Shoulders rising, chest heaving, a hush clung like a thick layer of snow to the room.

Seconds passed in brittle silence as the luminous glow faded.

Only candlelight and glowing yellow eyes remained as my heart and breaths evened out.

“I think I’m done with the bath,” I said, void of emotion. The imps didn’t argue.

A copper-red sun drifted carelessly across the sky. For hours, I sat on the lip of the paned window, watching the colors shift from rust-orange to burnt-red. Cold glass chilled my forehead, but the far-reaching light warmed as the day passed in a senseless blur.

Confident knocks on the bedroom door sent a rod through my spine.

I straightened up, heart fluttering anew as the aged wood groaned in complaint as the door swung open.

His presence unfurled like a heavy exhale of shadow through the room, seeping into every nook and crevice.

He occupied the threshold, sucking up all the air simply by existing.

The effect caused a liquid heat to ripple along my spine and pool in the depth of my core.

It was unsettling and alarming.

Mavros cleared his throat.

My gaze remained on the land spreading below the castle.

Moments passed, and a languid tension curled around me.

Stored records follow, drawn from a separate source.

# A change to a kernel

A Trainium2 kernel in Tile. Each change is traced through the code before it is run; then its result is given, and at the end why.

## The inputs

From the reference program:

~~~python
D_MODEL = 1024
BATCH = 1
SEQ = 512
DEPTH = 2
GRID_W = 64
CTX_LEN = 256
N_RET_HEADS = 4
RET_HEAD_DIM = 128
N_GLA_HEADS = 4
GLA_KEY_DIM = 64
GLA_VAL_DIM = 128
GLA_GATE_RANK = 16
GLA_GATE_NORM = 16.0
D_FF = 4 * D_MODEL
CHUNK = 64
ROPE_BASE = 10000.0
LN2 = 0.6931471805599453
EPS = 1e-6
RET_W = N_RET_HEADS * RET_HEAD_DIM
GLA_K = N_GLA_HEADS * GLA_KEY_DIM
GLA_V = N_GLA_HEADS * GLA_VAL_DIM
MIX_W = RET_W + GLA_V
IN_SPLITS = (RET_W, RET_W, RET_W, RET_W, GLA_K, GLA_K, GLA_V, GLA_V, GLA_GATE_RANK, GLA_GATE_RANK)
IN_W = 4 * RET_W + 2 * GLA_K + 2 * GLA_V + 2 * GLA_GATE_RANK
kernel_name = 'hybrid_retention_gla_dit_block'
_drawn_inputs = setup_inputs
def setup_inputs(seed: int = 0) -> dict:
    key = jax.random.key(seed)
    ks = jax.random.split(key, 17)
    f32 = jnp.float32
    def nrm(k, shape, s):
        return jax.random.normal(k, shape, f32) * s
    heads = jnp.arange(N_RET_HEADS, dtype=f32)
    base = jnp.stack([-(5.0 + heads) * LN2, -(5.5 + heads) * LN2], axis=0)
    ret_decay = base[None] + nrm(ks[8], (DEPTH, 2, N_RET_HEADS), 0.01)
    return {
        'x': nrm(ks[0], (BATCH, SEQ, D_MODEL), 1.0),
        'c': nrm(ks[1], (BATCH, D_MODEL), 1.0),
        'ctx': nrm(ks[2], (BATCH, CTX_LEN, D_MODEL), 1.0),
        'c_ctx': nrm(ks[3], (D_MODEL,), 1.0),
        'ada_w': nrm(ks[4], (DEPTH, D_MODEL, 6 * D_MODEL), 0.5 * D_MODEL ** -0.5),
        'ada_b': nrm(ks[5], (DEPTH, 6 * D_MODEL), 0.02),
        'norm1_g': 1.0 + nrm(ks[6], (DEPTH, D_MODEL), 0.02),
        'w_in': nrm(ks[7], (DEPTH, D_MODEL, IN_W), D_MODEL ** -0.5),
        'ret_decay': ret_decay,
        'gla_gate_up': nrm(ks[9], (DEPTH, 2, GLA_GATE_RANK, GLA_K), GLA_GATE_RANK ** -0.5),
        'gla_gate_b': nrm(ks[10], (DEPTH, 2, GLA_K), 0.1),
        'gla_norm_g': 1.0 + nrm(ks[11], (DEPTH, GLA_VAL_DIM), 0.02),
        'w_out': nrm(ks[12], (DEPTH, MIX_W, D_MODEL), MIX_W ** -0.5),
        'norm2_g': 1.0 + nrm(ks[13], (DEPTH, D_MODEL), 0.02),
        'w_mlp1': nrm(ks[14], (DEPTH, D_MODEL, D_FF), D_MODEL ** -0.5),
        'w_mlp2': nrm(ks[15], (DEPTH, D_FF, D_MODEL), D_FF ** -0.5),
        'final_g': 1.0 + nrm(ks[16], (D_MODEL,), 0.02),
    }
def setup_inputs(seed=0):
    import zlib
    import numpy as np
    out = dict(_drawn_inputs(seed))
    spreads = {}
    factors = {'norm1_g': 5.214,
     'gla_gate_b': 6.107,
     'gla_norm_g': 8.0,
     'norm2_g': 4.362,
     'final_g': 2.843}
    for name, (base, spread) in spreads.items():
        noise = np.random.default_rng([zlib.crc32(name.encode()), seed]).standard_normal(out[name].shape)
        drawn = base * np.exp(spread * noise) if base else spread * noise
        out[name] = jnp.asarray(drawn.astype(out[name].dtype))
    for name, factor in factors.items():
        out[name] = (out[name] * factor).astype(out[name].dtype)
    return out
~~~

A conniving whisper urging me to turn, to look at him. I refused.

“You are a strange creature in this world,” he said.

I hummed noncommittally.

“And that must mean that my world is equally strange to you.” The softening in his usually growling tone captured me. His eyes widened when I looked at him, and he straightened his shoulders. The tip of his tail twitched.

“Yes, it is.”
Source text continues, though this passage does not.